Publication or External Link





Modern intelligent agents will need to learn the actions that humans perform. They will need to recognize these actions when they see them and they will need to perform these actions themselves. We want to propose a cognitive system that interprets human manipulation actions from perceptual information (image and depth data) and consists of perceptual modules and reasoning modules that are in interaction with each other. The contributions of this work are given along two core problems at the heart of action understanding: a.) the grounding of relevant information about actions in perception (the perception - action integration problem), and b.) the organization of perceptual and high-level symbolic information for interpreting the actions (the sequencing problem). At the high level, actions are represented with the Manipulation Action Context-free Grammar (MACFG) , a syntactic grammar and associated parsing algorithms, which organizes actions as a sequence of sub-events. Each sub-event is described by the hand (as well as grasp type), movements (actions) and the objects and tools involved, and the relevant information about these quantities is obtained from biological-inspired perception modules. These modules track the hands and objects and recognize the hand grasp, actions, segmentation, and action consequences. Furthermore, a probabilistic semantic parsing framework based on CCG (Combinatory Categorial Grammar) theory is adopted to model the semantic meaning of human manipulation actions.
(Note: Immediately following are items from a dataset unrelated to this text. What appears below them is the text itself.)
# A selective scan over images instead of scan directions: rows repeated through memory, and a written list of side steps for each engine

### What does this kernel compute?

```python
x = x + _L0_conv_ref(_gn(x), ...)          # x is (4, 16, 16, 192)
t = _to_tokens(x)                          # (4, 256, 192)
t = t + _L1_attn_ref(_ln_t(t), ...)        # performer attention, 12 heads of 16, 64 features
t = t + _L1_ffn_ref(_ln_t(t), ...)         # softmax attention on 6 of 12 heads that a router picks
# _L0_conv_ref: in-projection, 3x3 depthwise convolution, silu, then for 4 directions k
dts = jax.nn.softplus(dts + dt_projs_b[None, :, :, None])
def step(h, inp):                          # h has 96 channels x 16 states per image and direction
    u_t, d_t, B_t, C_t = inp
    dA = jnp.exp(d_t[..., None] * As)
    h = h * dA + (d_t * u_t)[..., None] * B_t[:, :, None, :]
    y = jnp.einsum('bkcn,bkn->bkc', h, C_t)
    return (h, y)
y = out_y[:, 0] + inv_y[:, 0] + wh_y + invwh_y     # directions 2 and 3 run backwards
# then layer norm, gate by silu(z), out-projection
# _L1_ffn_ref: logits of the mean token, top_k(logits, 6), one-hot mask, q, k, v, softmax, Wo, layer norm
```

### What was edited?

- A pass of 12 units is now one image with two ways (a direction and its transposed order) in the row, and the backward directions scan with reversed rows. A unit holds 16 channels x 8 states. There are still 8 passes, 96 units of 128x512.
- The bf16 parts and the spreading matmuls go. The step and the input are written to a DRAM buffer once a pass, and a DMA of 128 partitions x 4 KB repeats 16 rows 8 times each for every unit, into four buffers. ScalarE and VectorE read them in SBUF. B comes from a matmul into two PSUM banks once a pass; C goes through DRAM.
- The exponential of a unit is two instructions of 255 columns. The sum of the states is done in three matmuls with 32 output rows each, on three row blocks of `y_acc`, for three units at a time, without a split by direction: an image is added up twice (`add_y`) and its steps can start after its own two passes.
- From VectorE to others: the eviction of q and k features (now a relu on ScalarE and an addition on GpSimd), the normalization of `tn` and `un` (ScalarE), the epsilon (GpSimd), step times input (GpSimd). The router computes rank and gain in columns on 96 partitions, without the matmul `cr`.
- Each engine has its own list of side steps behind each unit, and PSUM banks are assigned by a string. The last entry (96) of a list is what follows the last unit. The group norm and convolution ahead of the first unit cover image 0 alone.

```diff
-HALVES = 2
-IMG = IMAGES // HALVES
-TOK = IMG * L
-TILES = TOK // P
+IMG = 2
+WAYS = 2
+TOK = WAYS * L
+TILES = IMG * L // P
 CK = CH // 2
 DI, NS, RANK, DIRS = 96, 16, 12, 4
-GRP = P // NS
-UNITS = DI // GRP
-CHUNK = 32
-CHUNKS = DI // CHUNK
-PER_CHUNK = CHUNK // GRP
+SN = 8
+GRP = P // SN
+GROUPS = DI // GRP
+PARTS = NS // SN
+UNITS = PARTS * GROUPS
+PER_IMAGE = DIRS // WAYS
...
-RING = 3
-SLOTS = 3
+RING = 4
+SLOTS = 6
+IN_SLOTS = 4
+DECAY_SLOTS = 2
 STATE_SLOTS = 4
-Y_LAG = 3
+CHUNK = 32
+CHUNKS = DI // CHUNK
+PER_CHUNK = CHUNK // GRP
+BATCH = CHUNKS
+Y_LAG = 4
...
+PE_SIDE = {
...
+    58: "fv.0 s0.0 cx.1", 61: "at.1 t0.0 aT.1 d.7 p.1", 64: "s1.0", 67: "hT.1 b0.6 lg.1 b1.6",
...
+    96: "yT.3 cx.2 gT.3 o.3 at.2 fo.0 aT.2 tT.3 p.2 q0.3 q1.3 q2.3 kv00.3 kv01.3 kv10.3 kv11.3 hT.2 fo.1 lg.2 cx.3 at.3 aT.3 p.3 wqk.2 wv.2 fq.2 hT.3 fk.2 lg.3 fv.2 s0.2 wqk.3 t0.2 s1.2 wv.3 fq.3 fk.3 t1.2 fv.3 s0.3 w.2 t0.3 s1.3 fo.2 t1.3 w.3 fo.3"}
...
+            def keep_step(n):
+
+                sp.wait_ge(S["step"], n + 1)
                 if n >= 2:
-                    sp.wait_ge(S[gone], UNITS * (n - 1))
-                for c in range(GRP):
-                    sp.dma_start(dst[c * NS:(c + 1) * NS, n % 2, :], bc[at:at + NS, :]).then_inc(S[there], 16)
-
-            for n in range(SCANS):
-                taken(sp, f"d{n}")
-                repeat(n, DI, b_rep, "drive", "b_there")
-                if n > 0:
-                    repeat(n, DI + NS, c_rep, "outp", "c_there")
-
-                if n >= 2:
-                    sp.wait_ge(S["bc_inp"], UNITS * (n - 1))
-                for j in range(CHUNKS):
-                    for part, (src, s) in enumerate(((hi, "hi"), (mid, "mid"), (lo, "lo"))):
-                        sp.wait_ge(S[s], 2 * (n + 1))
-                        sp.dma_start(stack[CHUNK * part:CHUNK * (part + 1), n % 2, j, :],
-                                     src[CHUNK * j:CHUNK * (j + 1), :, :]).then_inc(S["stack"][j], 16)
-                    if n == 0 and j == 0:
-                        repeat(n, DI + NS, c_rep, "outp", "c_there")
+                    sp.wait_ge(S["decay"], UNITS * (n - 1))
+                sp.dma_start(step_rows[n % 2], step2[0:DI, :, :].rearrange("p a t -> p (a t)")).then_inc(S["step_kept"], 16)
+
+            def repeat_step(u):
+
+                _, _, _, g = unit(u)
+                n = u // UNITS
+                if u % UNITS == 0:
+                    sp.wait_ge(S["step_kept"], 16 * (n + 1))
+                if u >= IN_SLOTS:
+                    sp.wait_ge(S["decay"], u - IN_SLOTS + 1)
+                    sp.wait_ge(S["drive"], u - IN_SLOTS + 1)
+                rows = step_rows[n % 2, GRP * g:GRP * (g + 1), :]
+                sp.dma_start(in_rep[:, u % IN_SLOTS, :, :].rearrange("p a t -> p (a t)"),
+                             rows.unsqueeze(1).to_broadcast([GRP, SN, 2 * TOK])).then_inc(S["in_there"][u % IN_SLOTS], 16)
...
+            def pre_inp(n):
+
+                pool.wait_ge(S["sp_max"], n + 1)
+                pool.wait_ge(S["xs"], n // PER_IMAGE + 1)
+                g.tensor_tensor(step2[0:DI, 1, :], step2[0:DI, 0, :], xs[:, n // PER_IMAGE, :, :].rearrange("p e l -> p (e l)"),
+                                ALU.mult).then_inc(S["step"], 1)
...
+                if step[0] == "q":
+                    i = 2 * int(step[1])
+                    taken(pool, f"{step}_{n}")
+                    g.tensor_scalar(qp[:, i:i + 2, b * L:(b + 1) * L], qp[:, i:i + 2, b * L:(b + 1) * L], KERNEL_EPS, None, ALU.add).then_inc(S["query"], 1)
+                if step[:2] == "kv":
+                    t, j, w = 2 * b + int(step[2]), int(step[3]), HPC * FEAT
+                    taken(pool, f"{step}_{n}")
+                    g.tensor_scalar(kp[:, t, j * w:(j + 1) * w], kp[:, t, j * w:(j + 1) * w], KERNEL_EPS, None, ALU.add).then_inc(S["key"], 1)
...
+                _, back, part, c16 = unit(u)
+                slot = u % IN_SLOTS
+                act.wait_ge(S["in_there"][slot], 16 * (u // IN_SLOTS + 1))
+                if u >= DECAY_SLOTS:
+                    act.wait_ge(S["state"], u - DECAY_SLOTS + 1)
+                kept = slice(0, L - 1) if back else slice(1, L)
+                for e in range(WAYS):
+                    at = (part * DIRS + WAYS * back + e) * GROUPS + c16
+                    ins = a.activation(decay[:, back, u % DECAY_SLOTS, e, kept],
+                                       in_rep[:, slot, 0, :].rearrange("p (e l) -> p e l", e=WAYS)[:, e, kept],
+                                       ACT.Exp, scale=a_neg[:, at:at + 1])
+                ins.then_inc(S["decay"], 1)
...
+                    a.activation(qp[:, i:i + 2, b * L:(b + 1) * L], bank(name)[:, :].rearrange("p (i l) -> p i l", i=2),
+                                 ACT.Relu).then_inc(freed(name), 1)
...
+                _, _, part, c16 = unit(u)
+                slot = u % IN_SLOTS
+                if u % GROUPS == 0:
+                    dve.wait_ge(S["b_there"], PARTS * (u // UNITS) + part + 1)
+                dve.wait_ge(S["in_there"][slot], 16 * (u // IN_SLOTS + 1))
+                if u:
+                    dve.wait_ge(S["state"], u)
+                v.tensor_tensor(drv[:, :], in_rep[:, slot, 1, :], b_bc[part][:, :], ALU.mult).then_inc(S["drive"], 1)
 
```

Additionally, the lesson from the findings on mirror neurons is that the two processes of interpreting visually observed action and generating actions, should share the same underlying cognitive process. Recent studies have shown that grammatical structures underlie the representation of manipulation actions, which are used both to understand and to execute these actions. Analogically, understanding manipulation actions is like understanding language, while executing them is like generating language. Experiments on two tasks, 1) a robot observing people performing manipulation actions, and 2) a robot then executing manipulation actions accordingly, are presented to validate the formalism. The technical parts of this thesis are devoted to the experimental setting of task (1), while the task (2) is given as a live demonstration.